We audited the U.S. Department of Housing and Urban Development’s (HUD) approval of Section 232 Federal Housing Administration (FHA)-insured loans based on our initiative to focus HUD management’s attention on problems areas with the Section 232 program. Our audit objective was to determine whether HUD approved Section 232 FHA-insured loans for projects that qualified for mortgage insurance in accordance with HUD requirements.
HUD generally approved Section 232 FHA-insured loans for projects that qualified for mortgage insurance in accordance with HUD requirements. For the three loan files reviewed, valued at nearly $50 million, HUD maintained documentation to show that it adequately reviewed (1) loan applications for program eligibility; (2) financial operations of the operator; (3) the creditworthiness of the borrower, operator, and operator parent; (4) professional liability insurance; and (5) the project capital needs assessment.
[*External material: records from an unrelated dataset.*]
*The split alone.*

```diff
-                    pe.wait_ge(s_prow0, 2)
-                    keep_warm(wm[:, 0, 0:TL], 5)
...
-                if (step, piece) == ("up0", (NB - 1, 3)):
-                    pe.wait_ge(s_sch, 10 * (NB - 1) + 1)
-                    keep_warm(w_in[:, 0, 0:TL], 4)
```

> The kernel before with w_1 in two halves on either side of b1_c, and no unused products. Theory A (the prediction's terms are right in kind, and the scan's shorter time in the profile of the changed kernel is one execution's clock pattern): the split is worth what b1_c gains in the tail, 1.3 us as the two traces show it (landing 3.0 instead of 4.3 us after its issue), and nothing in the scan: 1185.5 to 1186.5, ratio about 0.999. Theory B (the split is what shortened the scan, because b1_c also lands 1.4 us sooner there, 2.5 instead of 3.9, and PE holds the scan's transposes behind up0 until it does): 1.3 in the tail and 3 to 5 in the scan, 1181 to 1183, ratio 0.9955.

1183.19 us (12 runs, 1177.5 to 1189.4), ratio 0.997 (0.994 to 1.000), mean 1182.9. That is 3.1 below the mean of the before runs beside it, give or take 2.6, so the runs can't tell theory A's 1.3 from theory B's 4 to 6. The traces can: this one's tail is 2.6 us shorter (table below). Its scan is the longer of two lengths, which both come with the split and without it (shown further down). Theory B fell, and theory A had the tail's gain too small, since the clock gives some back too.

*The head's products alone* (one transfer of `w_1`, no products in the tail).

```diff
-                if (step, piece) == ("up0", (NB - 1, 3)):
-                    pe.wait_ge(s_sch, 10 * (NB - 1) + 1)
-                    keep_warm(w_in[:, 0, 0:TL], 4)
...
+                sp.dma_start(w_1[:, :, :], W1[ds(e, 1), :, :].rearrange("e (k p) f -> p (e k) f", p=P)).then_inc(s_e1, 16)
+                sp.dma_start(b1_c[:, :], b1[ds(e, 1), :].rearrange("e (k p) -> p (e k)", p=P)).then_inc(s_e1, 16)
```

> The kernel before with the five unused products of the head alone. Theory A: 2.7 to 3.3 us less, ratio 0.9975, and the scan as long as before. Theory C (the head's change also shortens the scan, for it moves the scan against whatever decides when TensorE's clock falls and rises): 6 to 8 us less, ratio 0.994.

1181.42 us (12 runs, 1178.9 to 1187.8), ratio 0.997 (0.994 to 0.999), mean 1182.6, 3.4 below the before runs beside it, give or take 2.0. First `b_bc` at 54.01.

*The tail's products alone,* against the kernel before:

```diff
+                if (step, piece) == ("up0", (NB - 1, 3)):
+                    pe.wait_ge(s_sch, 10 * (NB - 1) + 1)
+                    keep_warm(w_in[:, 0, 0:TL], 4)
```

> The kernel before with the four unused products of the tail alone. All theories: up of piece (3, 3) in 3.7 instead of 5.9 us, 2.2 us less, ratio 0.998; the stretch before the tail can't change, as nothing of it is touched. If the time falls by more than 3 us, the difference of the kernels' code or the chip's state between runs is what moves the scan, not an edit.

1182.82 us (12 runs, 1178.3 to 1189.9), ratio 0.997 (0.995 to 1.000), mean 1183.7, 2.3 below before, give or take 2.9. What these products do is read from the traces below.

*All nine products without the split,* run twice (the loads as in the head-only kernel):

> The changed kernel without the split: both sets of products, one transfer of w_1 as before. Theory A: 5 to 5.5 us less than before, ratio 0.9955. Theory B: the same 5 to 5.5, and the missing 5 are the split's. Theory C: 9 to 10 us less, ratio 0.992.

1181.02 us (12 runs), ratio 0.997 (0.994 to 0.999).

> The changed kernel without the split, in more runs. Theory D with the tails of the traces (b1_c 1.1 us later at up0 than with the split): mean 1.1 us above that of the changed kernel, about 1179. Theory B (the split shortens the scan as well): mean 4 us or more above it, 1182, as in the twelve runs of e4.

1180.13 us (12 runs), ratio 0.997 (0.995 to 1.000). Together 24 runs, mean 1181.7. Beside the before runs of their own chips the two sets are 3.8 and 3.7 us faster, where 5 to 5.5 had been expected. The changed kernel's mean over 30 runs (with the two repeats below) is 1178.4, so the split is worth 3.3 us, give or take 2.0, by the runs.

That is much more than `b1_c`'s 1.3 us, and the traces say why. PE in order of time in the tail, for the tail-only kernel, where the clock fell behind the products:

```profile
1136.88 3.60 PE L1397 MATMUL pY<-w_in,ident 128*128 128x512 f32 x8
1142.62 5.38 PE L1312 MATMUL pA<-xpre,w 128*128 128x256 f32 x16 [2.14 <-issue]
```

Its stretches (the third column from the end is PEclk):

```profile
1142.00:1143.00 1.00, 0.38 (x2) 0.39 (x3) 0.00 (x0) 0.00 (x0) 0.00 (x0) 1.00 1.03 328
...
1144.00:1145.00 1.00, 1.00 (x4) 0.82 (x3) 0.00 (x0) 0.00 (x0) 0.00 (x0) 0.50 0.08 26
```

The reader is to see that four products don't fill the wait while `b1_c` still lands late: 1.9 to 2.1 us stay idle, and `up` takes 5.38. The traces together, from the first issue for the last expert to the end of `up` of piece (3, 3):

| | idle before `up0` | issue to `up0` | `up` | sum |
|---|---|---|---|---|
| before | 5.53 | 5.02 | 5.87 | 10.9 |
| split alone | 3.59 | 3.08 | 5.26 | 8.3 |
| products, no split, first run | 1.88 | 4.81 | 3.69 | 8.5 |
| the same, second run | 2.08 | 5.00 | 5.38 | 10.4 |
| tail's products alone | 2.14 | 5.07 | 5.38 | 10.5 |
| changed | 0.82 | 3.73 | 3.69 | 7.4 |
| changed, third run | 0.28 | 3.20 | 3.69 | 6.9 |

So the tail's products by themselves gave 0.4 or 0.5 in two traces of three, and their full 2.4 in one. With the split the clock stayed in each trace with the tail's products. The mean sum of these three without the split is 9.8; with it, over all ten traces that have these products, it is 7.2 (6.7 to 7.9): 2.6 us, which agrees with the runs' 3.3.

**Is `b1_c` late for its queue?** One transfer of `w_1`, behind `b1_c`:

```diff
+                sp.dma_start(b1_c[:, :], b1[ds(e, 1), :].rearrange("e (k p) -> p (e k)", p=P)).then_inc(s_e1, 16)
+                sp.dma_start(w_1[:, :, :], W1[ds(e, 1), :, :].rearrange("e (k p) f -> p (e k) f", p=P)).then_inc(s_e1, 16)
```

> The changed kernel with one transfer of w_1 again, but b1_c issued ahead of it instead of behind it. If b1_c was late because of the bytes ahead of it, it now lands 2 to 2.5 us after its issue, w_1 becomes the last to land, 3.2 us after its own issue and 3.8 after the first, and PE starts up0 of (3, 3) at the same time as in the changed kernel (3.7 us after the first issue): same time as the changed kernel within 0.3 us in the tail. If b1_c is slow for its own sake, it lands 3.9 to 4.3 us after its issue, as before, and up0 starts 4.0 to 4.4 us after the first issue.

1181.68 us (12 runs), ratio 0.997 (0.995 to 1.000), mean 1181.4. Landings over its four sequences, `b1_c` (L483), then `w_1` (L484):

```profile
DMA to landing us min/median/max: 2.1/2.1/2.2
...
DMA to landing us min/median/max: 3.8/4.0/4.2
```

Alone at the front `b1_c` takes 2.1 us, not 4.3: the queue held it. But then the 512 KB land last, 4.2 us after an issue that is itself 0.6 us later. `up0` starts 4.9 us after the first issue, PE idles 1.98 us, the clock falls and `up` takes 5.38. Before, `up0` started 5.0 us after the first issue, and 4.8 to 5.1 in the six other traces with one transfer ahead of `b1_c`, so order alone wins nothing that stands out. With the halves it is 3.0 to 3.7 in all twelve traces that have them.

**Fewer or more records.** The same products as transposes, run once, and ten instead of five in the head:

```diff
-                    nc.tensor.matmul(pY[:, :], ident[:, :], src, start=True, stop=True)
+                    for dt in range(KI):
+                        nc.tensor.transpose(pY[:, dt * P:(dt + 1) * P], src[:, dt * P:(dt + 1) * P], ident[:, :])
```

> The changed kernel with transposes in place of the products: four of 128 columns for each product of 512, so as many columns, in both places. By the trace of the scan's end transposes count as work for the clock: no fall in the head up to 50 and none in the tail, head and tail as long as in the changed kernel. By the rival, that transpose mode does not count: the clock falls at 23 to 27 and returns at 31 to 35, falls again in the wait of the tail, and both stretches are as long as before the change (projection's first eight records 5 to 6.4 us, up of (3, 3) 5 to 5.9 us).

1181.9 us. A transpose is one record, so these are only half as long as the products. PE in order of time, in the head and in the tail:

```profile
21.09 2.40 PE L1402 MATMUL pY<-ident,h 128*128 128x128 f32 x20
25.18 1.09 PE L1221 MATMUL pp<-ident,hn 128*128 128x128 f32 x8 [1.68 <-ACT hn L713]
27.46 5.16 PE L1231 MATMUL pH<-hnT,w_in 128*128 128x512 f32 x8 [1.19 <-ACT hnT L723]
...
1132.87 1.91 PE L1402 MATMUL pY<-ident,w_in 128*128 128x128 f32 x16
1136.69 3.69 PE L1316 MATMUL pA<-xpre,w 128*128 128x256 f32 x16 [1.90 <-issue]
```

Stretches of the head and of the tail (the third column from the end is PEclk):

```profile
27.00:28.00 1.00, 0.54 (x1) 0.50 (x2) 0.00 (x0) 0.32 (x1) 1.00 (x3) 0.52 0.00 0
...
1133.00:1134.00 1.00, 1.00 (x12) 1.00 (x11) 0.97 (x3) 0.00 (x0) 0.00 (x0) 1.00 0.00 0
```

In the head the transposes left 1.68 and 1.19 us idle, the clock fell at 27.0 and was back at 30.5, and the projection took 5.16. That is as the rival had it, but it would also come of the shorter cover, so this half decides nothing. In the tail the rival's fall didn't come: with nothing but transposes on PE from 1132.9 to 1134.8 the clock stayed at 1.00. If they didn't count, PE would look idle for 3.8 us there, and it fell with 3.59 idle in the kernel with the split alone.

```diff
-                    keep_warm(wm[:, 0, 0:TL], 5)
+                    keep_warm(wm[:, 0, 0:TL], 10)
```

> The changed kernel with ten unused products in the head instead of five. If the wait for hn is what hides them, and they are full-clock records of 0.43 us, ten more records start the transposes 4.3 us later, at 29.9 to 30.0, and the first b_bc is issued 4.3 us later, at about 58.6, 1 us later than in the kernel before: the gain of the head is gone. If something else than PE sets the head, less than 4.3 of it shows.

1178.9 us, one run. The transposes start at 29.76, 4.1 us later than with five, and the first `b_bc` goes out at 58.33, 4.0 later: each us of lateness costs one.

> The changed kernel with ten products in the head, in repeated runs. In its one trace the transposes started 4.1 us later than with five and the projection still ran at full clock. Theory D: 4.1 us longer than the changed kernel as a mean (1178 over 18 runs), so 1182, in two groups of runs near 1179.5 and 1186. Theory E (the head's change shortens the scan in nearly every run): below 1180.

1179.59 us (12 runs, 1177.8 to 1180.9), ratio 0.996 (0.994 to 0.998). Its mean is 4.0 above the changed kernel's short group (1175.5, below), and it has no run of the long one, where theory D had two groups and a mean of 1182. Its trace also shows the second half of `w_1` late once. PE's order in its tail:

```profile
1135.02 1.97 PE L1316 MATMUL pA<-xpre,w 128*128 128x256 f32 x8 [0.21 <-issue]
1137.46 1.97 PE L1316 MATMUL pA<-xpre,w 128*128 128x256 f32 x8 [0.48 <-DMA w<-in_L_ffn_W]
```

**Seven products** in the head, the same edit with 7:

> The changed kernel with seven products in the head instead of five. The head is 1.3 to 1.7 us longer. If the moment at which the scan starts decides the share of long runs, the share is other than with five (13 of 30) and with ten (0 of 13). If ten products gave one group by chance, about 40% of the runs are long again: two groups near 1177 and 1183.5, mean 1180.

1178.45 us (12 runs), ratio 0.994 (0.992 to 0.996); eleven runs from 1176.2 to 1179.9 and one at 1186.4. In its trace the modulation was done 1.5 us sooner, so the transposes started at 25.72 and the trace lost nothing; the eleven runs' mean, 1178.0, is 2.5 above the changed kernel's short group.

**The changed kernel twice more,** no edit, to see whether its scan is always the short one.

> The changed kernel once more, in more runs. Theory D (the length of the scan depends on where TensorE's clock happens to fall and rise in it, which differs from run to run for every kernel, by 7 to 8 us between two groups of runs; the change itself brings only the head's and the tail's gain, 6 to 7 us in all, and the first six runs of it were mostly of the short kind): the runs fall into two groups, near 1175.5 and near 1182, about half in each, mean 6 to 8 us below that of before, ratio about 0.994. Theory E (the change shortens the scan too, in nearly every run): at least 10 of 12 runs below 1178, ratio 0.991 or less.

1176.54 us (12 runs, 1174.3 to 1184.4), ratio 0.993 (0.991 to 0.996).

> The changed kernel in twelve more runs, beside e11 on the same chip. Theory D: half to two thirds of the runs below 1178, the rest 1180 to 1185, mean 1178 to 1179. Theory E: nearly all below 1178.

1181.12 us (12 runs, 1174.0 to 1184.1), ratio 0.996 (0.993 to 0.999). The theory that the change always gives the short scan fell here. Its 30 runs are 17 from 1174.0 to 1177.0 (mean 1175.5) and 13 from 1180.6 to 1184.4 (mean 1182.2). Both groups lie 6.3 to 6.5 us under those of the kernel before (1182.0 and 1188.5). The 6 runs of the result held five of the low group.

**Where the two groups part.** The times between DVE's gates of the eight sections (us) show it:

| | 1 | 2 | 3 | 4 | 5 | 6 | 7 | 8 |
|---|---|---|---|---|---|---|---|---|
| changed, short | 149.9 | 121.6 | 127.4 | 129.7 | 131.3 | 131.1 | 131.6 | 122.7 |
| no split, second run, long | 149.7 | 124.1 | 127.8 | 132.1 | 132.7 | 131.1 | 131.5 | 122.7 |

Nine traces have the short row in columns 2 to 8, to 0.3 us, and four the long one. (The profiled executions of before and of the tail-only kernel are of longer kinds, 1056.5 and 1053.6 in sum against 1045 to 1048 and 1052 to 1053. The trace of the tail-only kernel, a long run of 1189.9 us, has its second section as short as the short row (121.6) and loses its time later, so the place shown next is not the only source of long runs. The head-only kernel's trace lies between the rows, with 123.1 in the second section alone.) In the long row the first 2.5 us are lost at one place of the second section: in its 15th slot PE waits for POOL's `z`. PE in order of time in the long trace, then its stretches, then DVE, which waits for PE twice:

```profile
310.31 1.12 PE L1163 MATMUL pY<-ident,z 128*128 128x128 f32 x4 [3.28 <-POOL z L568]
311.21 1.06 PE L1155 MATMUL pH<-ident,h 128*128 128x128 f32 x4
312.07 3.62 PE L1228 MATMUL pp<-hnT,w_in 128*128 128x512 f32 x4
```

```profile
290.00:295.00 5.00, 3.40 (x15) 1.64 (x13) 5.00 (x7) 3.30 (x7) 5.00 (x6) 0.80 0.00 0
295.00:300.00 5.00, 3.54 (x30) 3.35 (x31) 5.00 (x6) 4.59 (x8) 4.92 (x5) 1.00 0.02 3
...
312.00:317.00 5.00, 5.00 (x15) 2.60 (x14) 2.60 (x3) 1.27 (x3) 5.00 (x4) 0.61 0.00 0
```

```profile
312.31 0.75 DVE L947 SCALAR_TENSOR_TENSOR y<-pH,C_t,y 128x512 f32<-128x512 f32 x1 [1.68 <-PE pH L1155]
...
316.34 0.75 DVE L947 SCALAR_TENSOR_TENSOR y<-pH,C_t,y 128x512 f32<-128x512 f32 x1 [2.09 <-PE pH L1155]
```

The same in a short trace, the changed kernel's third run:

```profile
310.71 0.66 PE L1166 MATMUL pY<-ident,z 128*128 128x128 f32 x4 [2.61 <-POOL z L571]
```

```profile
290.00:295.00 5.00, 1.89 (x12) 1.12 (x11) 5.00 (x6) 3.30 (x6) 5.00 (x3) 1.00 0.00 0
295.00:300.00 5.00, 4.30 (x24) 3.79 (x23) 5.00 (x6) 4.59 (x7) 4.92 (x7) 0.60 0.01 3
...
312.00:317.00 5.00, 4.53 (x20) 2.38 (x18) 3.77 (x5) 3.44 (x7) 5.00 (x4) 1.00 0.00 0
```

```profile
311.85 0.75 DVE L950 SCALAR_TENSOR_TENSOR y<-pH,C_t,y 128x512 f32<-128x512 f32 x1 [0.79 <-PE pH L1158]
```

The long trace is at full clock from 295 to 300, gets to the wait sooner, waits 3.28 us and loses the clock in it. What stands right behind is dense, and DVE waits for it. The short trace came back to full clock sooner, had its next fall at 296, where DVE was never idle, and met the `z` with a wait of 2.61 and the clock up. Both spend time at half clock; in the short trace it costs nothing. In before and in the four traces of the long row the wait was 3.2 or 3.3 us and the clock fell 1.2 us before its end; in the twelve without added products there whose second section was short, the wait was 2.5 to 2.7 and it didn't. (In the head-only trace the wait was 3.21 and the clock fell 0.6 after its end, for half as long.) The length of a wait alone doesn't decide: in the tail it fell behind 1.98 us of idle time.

However, it did not adequately evaluate the creditworthiness of the management agents as required. This condition occurred because HUD’s underwriters did not follow procedures. As a result, if HUD does not implement controls and procedures to ensure that it properly evaluates the creditworthiness of management agents, it could approve loans for projects with management agents that significantly impact the financial position of the project.
We recommended that HUD develop and implement controls and procedures to ensure that its underwriters properly evaluate the creditworthiness of management agents when underwriting future loans. It took immediate corrective action during the audit to implement the recommendation.